~/Blog

Brandon Rozek

Photo of Brandon Rozek

PhD Student @ RPI studying Automated Reasoning in AI and Linux Enthusiast.

GPG Keygen

Published on

Updated on

3 minute reading time

Warning: This post has not been modified for over 2 years. For technical posts, make sure that it is still relevant.

GPG keys have a variety of different uses from sending encrypted emails to verifying git commits. Here I’ll show how to create a public/private key-pair. This post assumes you have the gpg client installed.

Type the following command

gpg --full-gen-key

This will then show

gpg (GnuPG) 2.2.12; Copyright (C) 2018 Free Software Foundation, Inc.
This is free software: you are free to change and redistribute it.
There is NO WARRANTY, to the extent permitted by law.

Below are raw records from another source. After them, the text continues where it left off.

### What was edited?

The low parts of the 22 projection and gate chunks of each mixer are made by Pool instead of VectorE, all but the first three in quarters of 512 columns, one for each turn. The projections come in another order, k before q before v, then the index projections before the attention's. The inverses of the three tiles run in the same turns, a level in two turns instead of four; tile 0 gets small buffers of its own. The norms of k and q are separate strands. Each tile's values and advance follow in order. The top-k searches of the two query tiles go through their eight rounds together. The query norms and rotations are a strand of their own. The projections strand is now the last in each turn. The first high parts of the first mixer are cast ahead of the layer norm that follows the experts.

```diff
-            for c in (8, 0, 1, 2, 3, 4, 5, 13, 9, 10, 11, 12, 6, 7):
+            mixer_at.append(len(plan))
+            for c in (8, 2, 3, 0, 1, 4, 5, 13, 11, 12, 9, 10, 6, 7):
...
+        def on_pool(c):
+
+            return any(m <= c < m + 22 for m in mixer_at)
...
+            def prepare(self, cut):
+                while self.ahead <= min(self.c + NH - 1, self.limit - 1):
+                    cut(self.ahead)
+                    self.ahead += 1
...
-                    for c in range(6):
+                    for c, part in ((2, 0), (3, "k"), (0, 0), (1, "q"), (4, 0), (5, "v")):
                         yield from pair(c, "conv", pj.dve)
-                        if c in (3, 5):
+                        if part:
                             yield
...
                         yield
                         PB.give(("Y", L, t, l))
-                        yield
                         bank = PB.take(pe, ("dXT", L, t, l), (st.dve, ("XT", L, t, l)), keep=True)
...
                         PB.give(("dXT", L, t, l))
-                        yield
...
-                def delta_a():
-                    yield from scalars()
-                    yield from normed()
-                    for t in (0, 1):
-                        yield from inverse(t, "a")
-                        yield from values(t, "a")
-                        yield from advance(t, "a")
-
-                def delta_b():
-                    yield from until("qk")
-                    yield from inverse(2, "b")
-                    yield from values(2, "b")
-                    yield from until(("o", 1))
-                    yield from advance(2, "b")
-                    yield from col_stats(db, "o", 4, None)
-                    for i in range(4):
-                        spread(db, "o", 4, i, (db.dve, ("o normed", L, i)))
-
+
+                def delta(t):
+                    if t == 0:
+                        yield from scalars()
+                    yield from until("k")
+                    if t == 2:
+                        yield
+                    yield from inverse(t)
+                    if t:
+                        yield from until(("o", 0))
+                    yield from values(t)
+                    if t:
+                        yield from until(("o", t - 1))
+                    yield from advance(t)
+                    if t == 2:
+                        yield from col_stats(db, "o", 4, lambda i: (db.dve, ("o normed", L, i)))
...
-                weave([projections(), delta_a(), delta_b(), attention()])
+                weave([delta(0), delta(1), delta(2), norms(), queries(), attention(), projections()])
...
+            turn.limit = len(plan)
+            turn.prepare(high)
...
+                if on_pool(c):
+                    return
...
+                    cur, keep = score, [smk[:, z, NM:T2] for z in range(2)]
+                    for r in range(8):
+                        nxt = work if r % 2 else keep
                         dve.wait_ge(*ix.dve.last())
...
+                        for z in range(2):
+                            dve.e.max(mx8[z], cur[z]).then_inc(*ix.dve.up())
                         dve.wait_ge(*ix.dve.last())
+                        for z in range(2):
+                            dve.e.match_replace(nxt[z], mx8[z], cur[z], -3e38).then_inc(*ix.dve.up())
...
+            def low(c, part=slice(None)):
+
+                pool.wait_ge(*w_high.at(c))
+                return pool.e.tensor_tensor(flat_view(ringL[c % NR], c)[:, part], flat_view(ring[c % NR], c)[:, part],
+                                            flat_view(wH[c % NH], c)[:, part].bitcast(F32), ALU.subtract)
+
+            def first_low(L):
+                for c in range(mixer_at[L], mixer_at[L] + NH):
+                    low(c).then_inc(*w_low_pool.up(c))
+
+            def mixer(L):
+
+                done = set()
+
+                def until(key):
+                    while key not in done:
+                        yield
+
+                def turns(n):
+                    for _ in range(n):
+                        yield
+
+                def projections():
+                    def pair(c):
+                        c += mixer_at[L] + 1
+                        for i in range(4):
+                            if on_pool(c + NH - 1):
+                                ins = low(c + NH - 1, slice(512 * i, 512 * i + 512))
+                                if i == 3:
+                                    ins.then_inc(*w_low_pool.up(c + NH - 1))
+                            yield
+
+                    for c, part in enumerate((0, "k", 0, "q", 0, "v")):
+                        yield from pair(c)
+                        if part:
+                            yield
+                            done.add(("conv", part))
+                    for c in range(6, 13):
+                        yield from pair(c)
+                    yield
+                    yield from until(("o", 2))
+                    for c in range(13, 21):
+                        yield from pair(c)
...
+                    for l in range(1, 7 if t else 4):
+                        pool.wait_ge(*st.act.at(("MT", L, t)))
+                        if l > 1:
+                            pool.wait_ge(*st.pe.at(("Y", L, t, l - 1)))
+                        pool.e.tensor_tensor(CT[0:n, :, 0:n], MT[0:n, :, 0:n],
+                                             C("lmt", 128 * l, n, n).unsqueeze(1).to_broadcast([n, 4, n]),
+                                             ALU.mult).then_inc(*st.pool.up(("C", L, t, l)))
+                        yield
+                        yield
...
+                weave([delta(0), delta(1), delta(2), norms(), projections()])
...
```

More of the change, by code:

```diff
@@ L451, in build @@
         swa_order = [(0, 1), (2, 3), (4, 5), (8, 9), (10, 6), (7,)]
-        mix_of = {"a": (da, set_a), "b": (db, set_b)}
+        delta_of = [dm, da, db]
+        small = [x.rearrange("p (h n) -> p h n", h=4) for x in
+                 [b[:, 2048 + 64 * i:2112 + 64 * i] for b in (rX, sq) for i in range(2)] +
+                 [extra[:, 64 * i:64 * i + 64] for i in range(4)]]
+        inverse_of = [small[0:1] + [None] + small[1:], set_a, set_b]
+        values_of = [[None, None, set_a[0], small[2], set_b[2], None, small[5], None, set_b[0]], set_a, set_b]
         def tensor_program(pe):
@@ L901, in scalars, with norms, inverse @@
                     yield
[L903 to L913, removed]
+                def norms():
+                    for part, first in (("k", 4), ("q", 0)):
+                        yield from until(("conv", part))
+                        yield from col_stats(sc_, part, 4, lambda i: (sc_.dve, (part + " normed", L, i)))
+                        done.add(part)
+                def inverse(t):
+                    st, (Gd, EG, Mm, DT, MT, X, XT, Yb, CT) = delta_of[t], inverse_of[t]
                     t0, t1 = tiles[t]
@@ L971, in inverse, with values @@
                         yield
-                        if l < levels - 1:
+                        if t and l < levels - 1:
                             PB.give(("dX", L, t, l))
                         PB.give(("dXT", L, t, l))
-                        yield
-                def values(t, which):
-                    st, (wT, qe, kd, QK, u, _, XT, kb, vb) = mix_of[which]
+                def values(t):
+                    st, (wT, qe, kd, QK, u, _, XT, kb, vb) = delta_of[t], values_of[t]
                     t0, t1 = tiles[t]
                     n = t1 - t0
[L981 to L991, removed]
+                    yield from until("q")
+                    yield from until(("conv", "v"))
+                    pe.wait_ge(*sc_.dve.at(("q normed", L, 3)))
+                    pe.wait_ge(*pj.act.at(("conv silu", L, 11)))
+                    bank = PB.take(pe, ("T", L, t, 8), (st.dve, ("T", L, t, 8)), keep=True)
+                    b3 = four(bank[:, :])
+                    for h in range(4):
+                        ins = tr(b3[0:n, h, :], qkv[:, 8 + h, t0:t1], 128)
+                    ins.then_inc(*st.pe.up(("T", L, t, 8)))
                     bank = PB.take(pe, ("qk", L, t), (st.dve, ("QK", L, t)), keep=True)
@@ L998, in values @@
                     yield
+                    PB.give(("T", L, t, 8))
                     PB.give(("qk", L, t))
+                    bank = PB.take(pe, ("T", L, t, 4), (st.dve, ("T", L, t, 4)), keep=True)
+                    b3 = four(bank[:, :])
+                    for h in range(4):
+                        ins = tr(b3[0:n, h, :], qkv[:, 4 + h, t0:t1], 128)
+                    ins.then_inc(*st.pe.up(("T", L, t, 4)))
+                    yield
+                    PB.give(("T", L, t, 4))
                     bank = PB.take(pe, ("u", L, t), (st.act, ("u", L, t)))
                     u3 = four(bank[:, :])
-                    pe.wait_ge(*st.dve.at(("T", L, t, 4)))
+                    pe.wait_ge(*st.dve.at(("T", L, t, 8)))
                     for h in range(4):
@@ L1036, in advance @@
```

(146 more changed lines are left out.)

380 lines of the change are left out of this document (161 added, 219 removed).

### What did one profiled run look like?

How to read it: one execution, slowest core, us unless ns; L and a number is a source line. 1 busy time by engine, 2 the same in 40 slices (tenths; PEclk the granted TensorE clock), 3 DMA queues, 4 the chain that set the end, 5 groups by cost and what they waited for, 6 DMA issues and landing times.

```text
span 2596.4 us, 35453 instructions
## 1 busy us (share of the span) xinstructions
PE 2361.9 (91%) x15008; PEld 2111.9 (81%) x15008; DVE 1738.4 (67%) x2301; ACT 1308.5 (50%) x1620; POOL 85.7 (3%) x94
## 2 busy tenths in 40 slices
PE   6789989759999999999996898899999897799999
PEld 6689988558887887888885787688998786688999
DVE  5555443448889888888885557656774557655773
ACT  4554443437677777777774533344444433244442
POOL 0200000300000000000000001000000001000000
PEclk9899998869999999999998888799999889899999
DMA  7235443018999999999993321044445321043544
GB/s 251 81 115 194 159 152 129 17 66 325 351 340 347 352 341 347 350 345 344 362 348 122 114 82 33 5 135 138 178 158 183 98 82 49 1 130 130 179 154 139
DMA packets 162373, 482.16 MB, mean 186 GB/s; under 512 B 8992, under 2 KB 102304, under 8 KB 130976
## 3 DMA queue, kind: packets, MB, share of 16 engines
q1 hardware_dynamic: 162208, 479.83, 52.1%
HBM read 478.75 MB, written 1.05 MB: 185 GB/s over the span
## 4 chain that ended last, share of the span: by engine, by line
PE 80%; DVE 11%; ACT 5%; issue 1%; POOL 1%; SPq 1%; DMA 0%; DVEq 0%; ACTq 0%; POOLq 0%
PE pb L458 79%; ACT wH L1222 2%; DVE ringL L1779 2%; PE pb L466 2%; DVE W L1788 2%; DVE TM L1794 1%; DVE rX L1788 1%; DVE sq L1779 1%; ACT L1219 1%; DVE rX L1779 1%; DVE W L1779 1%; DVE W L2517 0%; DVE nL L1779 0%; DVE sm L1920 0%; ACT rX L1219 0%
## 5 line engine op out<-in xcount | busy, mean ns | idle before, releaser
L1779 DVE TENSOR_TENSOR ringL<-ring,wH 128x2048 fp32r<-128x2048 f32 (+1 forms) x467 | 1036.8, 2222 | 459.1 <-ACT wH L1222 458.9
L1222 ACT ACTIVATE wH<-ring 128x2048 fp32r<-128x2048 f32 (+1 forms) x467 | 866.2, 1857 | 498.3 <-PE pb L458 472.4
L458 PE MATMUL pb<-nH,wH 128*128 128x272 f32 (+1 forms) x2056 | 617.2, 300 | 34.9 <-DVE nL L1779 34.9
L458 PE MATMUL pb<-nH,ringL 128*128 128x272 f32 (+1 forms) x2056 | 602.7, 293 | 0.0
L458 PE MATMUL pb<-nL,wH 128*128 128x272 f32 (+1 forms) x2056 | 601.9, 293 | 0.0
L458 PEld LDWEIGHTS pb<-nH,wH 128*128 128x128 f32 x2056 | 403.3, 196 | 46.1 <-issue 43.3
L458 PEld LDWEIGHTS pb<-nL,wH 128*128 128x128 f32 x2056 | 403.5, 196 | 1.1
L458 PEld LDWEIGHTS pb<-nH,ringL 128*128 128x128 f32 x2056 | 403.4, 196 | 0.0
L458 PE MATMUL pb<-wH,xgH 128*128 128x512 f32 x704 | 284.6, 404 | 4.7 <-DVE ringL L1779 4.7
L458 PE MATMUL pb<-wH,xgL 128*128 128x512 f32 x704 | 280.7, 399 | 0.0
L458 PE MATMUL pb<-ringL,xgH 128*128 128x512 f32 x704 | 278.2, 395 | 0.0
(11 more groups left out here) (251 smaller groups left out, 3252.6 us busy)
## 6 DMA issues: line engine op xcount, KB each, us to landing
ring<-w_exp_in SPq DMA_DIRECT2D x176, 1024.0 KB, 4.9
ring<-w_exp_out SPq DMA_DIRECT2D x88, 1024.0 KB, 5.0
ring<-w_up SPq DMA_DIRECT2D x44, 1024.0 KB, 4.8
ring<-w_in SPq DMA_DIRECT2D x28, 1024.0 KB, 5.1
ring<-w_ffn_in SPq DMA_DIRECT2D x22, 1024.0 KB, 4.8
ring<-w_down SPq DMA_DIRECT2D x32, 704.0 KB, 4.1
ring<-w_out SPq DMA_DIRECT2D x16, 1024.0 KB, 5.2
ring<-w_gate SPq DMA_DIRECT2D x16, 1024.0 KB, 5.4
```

Please select what kind of key you want:
   (1) RSA and RSA (default)
   (2) DSA and Elgamal
   (3) DSA (sign only)
   (4) RSA (sign only)
Your selection? 1

I generally recommend selecting the default option. As cryptography standards change, I would expect the options presented to you to differ from my selection screen.

RSA keys may be between 1024 and 4096 bits long.
What keysize do you want? (3072) 4096
Requested keysize is 4096 bits

For keysizes, the bigger the more secure. The tradeoff is in the time it takes to perform the cryptographic operations. Since I rarely encrypted very large inputs, I went for the highest available option as the encryption time to me is negligable.

Please specify how long the key should be valid.
         0 = key does not expire
      <n>  = key expires in n days
      <n>w = key expires in n weeks
      <n>m = key expires in n months
      <n>y = key expires in n years
Key is valid for? (0) 1y

I highly recommend that you set an expiration date. Not only does this allow for the key to become invalid if you happen to lose your private key, it also announces to the wider world that you actually use your GPG key.

I try to set my key expiration dates to be a year out.

Key expires at Mon 11 Apr 2021 06:42:01 PM EDT
Is this correct? (y/N) y

As a quick sanity check, it’ll provide the date that the key will expire.

GnuPG needs to construct a user ID to identify your key.

Real name: Brandon Rozek
Email address:
Comment: Git

All the fields are optional. Fill them in as you wish.

You selected this USER-ID:
    "Brandon Rozek (Git)"
Change (N)ame, (C)omment, (E)mail or (O)kay/(Q)uit? O

Another sanity check, to ensure that you set your user information correctly. Keep in mind that this information is included in plaintext as part of your public key.

We need to generate a lot of random bytes. It is a good idea to perform
some other action (type on the keyboard, move the mouse, utilize the
disks) during the prime generation; this gives the random number
generator a better chance to gain enough entropy.

Do as it says, start going crazy.

gpg: key IFMWDHXYSKTICHSE marked as ultimately trusted
public and secret key created and signed.

pub   rsa4096 2020-04-11 [SC] [expires: 2021-04-11]
      FDMGHVYEIWPDKVT83ICUZOEKSLFIVYQALKZMNTYR
uid                      Brandon Rozek (Git)
sub   rsa4096 2020-04-11 [E] [expires: 2021-04-11]

Congratulations, you now have a GPG key set.